- League: NSW Premier League
- Sport: Association football
- Duration: 24 February – 5 August 2007
- Teams: 10

2007
- Champions: Blacktown City Demons FC
- Premiers: Blacktown City Demons FC

TigerTurf Cup
- Champions: Wollongong Wolves FC

NSW Premier League seasons
- ← 20062008 →

= 2007 NSW Premier League season =

The 2007 NSW Premier League season was the seventh season of the revamped NSW Premier League.

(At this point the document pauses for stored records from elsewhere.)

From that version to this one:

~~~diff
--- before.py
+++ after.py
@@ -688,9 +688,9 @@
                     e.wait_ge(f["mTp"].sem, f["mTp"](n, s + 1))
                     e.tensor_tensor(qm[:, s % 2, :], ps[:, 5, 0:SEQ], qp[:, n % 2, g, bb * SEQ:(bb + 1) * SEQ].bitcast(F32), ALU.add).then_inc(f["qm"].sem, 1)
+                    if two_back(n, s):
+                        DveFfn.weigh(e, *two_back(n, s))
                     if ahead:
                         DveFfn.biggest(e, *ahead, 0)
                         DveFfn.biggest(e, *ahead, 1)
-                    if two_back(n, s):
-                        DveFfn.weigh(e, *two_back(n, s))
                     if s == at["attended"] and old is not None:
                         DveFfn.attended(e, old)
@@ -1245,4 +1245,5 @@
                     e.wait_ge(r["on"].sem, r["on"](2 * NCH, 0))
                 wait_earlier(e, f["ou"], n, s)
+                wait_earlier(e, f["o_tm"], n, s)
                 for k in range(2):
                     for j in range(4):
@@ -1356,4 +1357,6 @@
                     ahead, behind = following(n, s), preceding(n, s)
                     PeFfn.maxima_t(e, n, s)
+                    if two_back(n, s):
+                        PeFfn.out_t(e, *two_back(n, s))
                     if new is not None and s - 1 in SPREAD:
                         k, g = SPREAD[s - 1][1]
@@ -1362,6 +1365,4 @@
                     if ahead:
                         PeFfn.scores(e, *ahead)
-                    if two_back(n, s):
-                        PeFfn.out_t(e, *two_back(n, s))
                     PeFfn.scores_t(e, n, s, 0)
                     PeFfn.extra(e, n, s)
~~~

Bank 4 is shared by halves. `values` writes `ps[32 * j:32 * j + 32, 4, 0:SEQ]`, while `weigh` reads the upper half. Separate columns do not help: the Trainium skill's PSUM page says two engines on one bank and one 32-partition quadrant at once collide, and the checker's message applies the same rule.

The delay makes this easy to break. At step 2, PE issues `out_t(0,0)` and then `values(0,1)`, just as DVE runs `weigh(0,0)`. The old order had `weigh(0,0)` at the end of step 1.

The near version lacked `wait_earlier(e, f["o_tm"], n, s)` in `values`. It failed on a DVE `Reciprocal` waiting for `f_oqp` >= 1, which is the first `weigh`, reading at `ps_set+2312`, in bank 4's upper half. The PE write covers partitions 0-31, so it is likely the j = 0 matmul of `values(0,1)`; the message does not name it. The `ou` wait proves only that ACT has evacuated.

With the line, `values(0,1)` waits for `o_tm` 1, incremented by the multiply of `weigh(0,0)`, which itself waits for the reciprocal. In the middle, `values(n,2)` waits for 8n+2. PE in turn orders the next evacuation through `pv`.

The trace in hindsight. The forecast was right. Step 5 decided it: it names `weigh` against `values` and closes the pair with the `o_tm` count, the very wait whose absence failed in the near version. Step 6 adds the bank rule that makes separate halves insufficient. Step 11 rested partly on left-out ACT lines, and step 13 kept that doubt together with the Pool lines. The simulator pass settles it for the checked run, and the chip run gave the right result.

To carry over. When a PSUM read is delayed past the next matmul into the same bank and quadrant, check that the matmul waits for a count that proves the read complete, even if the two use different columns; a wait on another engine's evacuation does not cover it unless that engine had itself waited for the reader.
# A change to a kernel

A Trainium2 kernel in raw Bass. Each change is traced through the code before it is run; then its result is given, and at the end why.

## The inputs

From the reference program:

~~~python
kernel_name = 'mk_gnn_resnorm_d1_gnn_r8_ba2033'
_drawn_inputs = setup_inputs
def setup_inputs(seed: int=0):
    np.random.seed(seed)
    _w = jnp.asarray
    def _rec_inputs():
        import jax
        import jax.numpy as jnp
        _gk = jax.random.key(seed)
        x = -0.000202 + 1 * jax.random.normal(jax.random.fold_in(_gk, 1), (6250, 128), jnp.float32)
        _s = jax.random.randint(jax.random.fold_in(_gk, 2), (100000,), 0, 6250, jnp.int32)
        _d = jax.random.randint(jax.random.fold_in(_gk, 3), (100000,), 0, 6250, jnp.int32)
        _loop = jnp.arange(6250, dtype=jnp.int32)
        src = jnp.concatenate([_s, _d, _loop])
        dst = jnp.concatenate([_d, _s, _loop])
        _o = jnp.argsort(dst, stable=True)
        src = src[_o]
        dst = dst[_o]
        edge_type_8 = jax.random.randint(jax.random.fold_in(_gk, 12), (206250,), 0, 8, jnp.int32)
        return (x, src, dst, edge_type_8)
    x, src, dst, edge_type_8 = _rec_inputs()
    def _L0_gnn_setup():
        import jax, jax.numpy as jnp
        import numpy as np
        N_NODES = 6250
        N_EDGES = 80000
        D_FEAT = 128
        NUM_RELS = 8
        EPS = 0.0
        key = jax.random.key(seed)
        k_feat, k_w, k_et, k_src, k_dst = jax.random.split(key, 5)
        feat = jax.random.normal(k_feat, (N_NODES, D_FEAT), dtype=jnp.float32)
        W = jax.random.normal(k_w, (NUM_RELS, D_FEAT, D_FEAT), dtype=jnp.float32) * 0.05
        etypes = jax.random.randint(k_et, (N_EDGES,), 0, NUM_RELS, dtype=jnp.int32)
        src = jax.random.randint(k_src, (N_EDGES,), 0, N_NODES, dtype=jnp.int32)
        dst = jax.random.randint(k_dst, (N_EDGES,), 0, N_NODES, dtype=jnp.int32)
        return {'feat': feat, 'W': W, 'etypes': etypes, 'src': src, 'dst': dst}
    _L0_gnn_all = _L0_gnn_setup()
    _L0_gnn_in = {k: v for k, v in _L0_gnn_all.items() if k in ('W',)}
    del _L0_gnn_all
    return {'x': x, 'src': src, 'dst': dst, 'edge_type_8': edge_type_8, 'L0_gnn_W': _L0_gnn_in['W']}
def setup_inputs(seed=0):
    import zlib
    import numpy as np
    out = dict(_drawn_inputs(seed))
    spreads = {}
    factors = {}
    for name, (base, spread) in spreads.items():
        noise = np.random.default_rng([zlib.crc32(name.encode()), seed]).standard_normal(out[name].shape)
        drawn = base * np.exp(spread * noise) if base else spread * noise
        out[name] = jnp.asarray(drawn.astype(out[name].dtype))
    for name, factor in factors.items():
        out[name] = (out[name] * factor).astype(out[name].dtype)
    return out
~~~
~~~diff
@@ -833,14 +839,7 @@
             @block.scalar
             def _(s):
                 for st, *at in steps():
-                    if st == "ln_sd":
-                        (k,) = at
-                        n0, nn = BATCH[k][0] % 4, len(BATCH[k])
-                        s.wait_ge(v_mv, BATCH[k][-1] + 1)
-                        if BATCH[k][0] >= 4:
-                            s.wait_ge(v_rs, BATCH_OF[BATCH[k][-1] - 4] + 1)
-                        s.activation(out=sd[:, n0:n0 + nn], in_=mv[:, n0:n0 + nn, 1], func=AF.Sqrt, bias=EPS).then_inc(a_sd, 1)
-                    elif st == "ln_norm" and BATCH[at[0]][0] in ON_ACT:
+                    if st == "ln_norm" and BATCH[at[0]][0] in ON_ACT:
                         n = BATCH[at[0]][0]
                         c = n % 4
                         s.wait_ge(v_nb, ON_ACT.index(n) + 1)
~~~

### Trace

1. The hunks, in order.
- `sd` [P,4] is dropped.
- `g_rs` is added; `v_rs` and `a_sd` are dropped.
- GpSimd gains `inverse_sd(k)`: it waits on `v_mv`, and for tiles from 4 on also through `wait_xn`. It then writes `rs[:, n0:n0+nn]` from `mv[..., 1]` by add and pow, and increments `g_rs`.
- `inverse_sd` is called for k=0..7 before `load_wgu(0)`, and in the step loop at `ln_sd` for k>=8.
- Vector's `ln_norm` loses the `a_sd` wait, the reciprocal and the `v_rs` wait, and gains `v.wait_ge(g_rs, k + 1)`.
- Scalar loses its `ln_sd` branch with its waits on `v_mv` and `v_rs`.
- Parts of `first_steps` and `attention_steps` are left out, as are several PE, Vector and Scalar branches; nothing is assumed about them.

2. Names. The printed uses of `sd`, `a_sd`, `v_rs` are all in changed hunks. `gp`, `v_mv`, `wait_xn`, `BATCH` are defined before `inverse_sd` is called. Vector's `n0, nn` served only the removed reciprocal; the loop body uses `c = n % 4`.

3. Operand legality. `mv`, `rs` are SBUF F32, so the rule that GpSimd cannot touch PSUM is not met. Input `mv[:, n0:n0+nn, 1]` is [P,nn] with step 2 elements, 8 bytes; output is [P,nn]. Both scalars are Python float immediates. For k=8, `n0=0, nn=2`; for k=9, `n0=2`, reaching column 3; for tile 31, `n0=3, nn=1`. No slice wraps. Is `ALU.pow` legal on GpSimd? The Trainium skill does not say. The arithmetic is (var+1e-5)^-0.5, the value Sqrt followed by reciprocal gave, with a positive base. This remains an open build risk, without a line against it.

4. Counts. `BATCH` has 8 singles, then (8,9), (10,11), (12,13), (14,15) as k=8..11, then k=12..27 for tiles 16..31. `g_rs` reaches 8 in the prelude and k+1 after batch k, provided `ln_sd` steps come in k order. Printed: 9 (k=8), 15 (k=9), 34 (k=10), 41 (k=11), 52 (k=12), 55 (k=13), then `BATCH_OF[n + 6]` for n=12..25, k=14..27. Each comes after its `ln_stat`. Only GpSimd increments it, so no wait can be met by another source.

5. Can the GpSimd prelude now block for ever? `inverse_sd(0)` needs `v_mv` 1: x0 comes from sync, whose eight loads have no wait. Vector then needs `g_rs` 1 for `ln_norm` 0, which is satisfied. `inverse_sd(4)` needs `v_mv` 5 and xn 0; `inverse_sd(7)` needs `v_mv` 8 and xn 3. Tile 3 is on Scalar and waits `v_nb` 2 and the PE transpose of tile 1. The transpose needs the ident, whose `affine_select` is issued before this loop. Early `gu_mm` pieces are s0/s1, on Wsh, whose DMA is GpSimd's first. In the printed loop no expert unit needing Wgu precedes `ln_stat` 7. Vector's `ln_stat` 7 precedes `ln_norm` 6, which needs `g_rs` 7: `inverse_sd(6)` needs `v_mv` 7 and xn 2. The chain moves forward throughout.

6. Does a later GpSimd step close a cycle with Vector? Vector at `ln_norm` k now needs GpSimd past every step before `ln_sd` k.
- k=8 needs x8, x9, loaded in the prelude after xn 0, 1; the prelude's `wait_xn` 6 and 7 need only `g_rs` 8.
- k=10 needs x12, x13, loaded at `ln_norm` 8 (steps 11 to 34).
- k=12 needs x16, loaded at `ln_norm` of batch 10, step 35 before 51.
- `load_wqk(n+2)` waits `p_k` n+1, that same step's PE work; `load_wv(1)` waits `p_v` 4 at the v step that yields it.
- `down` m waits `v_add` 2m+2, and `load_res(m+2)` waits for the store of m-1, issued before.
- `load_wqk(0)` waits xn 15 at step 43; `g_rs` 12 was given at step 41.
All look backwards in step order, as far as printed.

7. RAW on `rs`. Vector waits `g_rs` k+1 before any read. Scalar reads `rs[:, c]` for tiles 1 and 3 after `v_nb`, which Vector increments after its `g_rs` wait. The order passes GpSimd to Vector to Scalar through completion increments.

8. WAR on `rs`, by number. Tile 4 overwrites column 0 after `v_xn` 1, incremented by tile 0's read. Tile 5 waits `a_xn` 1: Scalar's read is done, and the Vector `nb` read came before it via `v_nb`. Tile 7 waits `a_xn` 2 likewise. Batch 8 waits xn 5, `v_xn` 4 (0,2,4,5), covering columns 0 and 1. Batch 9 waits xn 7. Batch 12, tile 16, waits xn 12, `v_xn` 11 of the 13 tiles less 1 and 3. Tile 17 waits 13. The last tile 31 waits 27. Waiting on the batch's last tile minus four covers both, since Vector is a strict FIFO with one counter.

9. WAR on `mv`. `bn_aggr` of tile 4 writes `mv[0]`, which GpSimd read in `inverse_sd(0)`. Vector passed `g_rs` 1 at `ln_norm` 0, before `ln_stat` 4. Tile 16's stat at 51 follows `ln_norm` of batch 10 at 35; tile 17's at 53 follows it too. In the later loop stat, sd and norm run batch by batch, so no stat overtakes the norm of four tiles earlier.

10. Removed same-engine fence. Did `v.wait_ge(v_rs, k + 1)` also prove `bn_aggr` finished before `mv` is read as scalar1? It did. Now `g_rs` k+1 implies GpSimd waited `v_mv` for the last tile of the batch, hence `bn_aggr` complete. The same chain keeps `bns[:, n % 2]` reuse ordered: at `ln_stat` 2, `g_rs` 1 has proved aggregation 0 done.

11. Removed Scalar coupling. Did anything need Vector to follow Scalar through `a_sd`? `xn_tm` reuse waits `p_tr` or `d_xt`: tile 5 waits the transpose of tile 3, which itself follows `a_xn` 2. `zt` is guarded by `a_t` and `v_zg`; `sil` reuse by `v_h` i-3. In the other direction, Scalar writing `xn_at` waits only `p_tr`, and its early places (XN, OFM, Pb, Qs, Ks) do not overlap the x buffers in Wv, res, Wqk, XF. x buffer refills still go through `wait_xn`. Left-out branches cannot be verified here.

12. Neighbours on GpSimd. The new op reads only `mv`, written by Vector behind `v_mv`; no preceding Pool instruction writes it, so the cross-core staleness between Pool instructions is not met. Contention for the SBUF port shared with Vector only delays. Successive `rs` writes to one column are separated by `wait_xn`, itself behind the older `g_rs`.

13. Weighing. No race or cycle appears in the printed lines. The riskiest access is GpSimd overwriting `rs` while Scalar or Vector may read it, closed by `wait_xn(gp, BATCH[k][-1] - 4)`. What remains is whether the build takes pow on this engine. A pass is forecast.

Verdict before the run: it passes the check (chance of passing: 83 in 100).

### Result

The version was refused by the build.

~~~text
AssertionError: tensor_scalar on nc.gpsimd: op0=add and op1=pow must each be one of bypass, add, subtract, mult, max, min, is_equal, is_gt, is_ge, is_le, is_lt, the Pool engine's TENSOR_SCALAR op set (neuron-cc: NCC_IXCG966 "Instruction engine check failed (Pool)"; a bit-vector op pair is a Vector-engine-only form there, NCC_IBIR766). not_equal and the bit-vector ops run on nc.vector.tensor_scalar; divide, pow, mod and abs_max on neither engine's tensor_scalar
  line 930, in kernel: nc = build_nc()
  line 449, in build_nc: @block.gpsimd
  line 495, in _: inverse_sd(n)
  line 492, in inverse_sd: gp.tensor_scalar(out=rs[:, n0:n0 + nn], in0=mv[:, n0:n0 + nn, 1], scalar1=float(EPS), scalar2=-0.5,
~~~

The 2007 regular season began on 24 February 2007, at 16:00 UTC+10, and concluded on 5 August 2007 with the Grand Final where Blacktown City Demons FC defeated Bankstown City Lions FC 3–1.

During the course of the season, all Premier League, Super League and Division teams were involved in the TigerTurf Cup, an equivalent to the English FA Cup with teams competing in a series of elimination games.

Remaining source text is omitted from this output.